Packard Surname Meaning, History & Origin

Packard Surname Meaning

The Packard surname originated in Suffolk in England. There is uncertainty about its meaning.  

One view is that Packard is someone who packs and hence might be an occupational name for a peddler.  Another view gives it a Norman French association, from the French word bacard, meaning “combat” or “strong.”

Packard Surname Resources on The Internet

Packard Surname Ancestry

  • from England (Suffolk)
  • to America and Australia

England.  Packard is a Suffolk name and was first found in villages along the coastal plain of Suffolk north and east of Ipswich.

Robert Packard was born in the village of Woodbridge around the year 1410 and the Packard name appeared in Stonham parish later in the century. George Packard was a yeoman farmer at Stonham Aspal in the early 1600’s. His son Samuel Packard emigrated to America in 1638.

The village of Bramford west of Ipswich supplied Suffolk’s best-known Packard family. Edward Packard, born there in the late 1700’s, made his home at Grove House. He was later Mayor of Ipswich.

His son Edward, subsequently Sir Edward, was a chemist by background. In 1872 he patented a new type of highly concentrated superphosphate and went on to develop Edward Packard & Co. as one of the leading fertilizer companies in England. This company became Fisons in 1919 and he its Chairman. Sir Edward was also an accomplished painter. His son Captain Charles Packard distinguished himself in the fighting in World War One. His daughter Sylvia was also a painter.

The largest number of Packards in the 1881 census were in Framlingham north of Ipswich:

  • Daniel Packard died there in 1682, evidently at a young age as he had only been married seven years.
  • there was a widow Packard in the mid-1700’s and a Rev. Daniel Packard in the mid-1800’s. A branch of the family had settled in nearby Middleton where the Rev. Harrison Packard was the rector in 1844.
  • while Joseph and Emma Packard emigrated from Framlingham to New Zealand on the Bernicia in 1848.

America.  Samuel and Elizabeth Packard from Suffolk came to America on the Diligent in 1638 and first settled in Hingham, Massachusetts. Ten of their thirteen children were born there. They moved with this large family to Bridgewater in 1664.

During the 1700’s these Packards spread across Massachusetts and into Connecticut and New Hampshire. After the Revolutionary War, Packards went north into Maine and also west and south.

There were three notable Packard lines in Maine:

  • Daniel Packard had moved from New Hampshire to Camden in the early 1800’s. He made his home at the Bear Hill Farm in Rockland. Ruth Packard Bartlett’s 1982 book The Ancestors and Descendants of Daniel Packard covered his line.
  • Nathan Packard settled on the coast at Searspont. His son Marlboro became a master shipbuilder there.
  • while Alpheus Spring Packard the son of the Rev. Hezekiah Packard, made his home at Brunswick and devoted 65 years of his life to teaching at Bowdoin College there. His son Alpheus Jr. was a Professor of Zoology who unearthed more than 500 different species during his lifetime.

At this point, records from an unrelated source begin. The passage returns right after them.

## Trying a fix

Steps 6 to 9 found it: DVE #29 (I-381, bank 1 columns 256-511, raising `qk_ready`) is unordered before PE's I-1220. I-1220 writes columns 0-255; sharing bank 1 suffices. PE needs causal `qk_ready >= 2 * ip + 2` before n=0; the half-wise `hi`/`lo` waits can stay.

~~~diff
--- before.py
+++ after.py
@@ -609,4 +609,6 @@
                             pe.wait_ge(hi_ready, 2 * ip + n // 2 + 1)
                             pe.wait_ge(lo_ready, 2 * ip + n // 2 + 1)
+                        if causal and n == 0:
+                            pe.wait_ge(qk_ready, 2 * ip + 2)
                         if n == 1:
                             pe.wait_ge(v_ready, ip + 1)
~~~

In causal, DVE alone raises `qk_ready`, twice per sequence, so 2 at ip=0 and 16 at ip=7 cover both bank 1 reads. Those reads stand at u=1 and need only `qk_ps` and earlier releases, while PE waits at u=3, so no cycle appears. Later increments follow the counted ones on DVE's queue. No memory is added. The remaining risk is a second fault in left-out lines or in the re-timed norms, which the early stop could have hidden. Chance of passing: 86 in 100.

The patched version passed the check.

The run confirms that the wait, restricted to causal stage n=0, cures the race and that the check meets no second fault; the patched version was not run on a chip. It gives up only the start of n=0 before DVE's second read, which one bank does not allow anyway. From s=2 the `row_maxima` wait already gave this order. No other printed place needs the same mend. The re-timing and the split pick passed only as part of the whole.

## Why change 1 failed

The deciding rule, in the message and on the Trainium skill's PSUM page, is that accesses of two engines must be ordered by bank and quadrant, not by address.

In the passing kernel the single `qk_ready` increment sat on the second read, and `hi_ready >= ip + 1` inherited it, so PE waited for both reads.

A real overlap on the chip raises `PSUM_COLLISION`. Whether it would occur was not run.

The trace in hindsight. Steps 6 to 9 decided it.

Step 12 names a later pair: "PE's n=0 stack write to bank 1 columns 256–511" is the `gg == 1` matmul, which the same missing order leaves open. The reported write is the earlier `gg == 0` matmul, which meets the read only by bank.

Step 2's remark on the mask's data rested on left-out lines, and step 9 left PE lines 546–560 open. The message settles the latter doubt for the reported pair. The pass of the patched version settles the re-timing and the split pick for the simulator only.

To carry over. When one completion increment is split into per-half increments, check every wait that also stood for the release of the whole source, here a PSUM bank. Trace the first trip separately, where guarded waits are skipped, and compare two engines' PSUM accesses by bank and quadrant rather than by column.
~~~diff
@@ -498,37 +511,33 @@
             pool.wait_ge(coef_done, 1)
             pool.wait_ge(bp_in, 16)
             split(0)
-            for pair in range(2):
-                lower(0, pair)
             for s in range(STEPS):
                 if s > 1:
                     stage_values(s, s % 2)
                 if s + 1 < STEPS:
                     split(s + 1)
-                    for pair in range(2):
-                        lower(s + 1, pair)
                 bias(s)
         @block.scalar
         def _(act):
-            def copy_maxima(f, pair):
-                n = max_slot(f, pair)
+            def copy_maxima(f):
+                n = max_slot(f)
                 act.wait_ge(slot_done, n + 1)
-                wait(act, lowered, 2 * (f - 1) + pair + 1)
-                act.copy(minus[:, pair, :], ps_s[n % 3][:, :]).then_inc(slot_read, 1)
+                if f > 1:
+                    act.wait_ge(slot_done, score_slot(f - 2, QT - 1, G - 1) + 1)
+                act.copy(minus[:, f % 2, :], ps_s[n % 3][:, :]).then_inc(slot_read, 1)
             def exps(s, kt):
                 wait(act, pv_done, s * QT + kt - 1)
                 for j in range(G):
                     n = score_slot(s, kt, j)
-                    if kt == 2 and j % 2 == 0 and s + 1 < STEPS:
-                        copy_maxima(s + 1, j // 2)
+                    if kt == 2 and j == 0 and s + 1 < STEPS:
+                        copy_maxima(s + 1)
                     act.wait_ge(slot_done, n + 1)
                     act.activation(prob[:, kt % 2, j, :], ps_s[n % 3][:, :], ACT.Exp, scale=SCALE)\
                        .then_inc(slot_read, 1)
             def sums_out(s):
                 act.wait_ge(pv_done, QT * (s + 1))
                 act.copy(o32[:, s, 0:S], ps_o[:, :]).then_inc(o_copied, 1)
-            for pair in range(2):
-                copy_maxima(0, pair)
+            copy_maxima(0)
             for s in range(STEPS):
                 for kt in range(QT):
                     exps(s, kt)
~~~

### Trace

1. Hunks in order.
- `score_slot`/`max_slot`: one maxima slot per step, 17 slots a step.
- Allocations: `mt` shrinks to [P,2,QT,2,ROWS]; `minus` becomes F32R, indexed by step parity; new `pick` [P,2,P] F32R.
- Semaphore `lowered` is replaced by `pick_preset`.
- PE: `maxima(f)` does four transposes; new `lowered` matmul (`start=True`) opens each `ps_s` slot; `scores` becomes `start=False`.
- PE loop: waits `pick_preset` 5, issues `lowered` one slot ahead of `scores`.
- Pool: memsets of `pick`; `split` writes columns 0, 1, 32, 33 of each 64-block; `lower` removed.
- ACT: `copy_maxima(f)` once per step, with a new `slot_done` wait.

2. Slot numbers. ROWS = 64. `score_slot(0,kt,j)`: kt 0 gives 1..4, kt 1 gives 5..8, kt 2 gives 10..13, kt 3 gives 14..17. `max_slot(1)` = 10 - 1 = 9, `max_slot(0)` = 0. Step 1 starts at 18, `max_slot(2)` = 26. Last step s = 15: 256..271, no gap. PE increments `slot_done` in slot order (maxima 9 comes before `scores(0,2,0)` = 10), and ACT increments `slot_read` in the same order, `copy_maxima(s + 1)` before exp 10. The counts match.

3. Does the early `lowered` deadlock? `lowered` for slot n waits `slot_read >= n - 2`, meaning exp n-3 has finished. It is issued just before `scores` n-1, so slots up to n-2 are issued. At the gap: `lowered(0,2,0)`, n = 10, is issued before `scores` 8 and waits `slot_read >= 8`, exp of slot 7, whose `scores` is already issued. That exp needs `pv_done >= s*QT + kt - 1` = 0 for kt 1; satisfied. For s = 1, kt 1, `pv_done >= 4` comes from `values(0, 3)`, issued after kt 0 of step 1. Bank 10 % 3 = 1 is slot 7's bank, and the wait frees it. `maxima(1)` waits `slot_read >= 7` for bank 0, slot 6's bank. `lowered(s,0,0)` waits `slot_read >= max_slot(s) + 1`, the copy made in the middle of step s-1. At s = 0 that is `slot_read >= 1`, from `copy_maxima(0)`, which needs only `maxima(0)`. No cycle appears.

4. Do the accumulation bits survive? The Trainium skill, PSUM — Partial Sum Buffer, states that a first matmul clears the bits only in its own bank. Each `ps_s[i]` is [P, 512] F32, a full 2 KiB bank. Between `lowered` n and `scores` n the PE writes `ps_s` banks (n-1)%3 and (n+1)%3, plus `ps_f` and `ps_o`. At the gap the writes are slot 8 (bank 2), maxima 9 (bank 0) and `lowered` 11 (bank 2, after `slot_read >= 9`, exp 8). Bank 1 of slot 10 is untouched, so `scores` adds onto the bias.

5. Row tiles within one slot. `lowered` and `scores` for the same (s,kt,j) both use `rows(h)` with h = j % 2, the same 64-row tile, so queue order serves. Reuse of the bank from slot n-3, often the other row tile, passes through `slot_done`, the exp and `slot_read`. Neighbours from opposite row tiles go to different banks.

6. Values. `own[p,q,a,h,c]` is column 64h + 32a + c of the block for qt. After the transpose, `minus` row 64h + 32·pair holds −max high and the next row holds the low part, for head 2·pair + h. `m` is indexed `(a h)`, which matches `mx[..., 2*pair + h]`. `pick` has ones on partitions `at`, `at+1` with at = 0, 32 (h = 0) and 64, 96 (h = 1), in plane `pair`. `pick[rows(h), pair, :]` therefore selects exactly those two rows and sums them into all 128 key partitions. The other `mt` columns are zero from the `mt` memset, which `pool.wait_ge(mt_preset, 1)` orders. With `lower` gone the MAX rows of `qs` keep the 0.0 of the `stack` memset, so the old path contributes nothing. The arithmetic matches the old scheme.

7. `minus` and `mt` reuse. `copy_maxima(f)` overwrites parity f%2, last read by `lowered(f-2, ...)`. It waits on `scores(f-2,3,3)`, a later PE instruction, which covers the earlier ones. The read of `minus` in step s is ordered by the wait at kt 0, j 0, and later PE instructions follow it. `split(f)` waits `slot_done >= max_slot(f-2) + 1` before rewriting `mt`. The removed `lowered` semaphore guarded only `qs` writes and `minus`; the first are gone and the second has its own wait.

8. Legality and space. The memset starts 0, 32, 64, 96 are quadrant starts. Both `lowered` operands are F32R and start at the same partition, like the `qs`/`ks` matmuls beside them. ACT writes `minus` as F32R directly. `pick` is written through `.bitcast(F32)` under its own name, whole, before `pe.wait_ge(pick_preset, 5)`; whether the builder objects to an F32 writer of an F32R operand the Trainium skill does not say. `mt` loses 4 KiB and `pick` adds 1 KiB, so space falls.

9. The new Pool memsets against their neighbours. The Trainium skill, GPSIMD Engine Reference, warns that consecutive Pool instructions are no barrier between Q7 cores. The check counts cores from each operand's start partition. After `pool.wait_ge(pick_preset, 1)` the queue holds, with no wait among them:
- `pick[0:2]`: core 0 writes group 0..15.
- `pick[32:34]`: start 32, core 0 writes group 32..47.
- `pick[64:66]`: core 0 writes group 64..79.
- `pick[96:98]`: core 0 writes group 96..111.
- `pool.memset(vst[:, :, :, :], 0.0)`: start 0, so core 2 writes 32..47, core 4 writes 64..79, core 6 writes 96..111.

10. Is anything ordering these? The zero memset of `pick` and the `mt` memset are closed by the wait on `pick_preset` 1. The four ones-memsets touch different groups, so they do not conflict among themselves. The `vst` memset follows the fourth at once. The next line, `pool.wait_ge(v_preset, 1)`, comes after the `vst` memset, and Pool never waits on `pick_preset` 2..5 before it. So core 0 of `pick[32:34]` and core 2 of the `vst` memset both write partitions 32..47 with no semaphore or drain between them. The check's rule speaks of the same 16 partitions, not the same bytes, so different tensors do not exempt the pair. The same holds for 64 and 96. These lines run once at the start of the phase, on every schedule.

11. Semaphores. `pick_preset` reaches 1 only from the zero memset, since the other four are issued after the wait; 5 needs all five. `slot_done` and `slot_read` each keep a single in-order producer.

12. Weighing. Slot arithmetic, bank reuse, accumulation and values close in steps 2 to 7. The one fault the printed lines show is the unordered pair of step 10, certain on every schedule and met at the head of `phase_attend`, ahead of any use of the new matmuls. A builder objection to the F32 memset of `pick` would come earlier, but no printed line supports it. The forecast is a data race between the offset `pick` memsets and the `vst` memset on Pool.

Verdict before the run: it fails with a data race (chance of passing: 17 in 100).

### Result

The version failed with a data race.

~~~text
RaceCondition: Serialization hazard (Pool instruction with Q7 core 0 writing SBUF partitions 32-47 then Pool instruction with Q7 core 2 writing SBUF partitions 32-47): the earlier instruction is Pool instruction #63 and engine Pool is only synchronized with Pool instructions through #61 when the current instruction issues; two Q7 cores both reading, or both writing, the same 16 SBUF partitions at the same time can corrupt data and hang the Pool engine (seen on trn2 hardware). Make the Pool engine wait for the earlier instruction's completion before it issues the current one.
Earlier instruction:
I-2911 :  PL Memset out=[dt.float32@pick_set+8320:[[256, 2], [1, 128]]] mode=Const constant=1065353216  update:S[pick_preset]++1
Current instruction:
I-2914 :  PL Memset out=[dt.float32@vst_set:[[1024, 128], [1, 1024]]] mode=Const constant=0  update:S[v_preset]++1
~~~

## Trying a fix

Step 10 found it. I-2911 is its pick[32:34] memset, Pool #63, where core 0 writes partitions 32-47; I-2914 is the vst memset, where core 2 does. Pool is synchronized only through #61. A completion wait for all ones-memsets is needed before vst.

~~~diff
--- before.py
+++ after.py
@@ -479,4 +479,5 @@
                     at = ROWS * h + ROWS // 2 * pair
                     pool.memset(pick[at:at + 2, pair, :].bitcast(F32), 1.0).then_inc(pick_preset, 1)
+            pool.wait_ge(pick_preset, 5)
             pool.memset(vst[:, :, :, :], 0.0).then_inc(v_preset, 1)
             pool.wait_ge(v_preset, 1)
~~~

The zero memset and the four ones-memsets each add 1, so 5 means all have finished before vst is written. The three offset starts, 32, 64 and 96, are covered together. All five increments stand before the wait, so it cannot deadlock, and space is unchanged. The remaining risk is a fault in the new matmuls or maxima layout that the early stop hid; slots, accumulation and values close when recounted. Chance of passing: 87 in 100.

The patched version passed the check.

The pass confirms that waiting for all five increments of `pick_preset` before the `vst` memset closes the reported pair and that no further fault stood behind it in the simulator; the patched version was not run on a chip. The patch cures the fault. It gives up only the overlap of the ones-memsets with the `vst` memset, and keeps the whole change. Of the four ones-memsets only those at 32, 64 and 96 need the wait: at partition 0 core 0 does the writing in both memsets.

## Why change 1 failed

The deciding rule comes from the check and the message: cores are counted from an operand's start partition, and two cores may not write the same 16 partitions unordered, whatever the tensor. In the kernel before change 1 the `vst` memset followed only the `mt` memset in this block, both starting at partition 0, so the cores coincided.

Thomas Packard, a farmer, had come to Ohio from Pennsylvania in 1801. His grandson Warren Packard moved to Warren, Ohio in 1846 and became a successful businessman there. His sons William and James Packard were the automobile pioneers who founded the Packard Motor Company.

Arthur Packard came out west from Michigan to Modero, Dakota territory in 1883. He was for a time a chief of the police there, dealing with local cattle rustlers. He became known for his newspaper dispatches Badlands Cowboy.

It is thought that almost all of the Packards in America have descended from the early arrivals Samuel and Elizabeth Packard. A reunion of 650 descendants was held in Brockton, Massachusetts.in 1888. What followed were some Packard family associations.

Australia. There was one notable Packard migration to Australia. The Rev. Daniel Packard came with his large family on the Asia to Adelaide in 1851. He had been recruited to be chaplain to Bishop Short there.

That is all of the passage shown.